• _Records from a dataset_
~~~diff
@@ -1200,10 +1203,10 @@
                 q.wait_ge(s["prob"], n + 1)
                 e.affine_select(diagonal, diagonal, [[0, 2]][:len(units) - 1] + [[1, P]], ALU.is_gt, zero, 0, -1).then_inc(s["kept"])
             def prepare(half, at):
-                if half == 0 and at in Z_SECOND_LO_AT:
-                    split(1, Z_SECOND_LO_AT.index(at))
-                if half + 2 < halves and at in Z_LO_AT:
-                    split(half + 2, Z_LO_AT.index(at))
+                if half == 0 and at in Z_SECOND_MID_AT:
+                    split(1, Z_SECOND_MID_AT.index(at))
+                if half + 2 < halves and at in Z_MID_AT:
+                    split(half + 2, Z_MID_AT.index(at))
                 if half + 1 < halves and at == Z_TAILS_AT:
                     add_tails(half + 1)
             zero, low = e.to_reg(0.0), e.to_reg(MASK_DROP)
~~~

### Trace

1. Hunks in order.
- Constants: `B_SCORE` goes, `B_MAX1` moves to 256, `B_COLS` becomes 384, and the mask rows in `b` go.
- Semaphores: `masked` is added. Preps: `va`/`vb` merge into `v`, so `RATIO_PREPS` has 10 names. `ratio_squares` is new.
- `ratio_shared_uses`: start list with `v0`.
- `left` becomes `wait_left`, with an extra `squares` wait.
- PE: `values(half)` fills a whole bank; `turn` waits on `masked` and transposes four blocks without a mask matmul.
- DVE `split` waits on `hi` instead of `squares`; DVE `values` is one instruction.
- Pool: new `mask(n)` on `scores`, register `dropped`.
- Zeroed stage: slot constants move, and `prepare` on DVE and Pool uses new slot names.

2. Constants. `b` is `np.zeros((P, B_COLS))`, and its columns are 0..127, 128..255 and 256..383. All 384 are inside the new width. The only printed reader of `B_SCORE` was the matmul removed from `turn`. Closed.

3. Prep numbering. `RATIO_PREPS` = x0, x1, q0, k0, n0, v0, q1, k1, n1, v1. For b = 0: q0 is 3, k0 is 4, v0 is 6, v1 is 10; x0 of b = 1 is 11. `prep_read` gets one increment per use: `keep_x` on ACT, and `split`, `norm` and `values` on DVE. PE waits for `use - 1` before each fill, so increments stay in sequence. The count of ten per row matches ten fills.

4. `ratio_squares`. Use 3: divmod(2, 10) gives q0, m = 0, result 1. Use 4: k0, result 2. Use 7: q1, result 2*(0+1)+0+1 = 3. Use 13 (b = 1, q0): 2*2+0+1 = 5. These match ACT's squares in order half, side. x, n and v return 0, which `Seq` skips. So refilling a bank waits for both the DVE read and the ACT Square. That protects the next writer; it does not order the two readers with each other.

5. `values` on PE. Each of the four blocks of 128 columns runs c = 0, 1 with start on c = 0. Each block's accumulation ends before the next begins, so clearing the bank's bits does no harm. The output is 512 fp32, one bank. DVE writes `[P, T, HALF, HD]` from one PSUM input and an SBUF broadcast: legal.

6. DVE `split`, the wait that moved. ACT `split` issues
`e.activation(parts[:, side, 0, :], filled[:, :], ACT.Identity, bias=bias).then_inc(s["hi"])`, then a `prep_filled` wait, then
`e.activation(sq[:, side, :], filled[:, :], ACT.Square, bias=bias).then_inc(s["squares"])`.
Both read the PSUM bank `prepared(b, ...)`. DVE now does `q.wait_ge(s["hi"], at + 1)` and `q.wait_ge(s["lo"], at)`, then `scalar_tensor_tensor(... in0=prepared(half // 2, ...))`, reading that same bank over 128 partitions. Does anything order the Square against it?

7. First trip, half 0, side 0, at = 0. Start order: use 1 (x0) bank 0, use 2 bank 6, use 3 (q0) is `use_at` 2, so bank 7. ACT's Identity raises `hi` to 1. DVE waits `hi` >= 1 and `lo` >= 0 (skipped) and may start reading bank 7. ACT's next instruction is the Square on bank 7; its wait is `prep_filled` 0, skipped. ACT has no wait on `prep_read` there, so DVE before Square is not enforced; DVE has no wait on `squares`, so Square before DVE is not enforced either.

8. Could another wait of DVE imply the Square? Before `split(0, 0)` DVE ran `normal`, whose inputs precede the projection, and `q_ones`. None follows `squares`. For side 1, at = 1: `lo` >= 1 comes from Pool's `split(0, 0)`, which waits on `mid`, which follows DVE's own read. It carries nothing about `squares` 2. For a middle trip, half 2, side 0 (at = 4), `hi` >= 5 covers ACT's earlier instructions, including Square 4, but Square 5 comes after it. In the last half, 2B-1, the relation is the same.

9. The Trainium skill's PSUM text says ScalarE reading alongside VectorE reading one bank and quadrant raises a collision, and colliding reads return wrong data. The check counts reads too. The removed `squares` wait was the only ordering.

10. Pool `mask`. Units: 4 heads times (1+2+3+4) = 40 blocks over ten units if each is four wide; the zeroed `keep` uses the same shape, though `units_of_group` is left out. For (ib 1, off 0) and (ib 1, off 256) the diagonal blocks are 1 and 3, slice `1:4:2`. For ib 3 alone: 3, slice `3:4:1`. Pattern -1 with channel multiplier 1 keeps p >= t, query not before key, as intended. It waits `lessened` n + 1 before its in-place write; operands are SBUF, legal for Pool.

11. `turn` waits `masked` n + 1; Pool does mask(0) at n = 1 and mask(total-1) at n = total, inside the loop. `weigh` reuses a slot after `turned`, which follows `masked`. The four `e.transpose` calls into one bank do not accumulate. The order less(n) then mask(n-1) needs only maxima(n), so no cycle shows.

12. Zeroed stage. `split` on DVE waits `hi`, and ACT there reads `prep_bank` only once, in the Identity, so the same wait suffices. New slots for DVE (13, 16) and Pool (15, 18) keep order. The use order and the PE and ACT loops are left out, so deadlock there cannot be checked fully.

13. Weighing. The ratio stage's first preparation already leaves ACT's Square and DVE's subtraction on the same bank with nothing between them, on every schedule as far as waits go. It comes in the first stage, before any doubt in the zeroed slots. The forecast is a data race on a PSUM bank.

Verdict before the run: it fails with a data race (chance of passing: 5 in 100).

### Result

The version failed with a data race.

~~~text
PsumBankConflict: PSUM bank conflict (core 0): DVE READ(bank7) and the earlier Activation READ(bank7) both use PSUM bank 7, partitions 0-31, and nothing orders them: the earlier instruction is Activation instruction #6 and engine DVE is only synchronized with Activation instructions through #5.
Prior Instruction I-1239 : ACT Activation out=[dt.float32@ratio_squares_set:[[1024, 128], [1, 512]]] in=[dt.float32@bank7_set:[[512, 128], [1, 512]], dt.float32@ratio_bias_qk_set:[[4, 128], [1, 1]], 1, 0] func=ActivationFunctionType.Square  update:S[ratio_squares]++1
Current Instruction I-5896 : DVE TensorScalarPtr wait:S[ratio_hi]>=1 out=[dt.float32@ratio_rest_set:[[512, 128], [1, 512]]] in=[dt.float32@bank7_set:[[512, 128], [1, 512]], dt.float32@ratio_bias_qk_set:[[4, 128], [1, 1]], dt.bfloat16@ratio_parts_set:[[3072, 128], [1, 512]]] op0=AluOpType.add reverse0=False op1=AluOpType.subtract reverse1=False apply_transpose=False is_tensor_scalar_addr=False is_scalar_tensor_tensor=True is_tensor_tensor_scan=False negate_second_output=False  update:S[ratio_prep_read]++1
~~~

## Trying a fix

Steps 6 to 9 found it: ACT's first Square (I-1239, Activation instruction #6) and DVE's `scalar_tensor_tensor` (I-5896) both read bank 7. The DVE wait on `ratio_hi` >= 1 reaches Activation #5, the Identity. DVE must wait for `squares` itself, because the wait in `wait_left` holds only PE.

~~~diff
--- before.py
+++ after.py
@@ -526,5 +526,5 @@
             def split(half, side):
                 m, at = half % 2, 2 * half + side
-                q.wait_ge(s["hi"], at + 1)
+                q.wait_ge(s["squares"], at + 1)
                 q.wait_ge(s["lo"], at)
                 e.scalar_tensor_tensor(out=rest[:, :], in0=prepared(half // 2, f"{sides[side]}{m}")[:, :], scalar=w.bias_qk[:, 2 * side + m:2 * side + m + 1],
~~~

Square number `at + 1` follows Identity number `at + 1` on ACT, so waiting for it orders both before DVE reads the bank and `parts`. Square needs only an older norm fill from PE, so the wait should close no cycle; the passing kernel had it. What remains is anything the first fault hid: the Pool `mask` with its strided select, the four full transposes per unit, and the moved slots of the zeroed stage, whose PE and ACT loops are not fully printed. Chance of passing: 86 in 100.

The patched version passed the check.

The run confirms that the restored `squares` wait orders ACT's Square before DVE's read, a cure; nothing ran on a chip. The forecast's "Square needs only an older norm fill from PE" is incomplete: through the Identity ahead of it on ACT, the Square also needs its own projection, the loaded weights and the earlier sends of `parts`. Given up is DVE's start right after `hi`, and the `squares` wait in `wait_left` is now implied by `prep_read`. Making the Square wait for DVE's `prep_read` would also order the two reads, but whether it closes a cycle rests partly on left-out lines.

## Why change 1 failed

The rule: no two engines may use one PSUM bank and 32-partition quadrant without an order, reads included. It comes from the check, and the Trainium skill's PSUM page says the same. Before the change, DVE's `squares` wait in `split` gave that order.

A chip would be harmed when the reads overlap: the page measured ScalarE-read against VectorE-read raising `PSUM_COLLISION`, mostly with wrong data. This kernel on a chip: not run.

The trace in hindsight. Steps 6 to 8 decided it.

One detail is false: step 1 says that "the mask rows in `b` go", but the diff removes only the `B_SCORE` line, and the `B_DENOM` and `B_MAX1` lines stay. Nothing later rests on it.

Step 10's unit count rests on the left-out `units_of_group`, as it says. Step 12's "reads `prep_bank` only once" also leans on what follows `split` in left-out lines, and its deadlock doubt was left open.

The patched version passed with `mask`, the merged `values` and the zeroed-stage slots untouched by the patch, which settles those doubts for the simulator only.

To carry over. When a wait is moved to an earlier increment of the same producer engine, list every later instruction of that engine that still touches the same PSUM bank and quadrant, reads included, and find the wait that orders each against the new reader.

• _Task prompt_
Could you retype exactly the lines above, starting at the line that contains "no cycle shows." and ending at the line that contains "12. Zeroed stage.", and nothing more?

• _Response to the task_
11. `turn` waits `masked` n + 1; Pool does mask(0) at n = 1 and mask(total-1) at n = total, inside the loop. `weigh` reuses a slot after `turned`, which follows `masked`. The four `e.transpose` calls into one bank do not accumulate. The order less(n) then mask(n-1) needs only maxima(n), so no cycle shows.

12. Zeroed stage. `split` on DVE waits `hi`, and ACT there reads `prep_bank` only once, in the Identity, so the same wait suffices. New slots for DVE (13, 16) and Pool (15, 18) keep order. The use order and the PE and ACT loops are left out, so deadlock there cannot be checked fully.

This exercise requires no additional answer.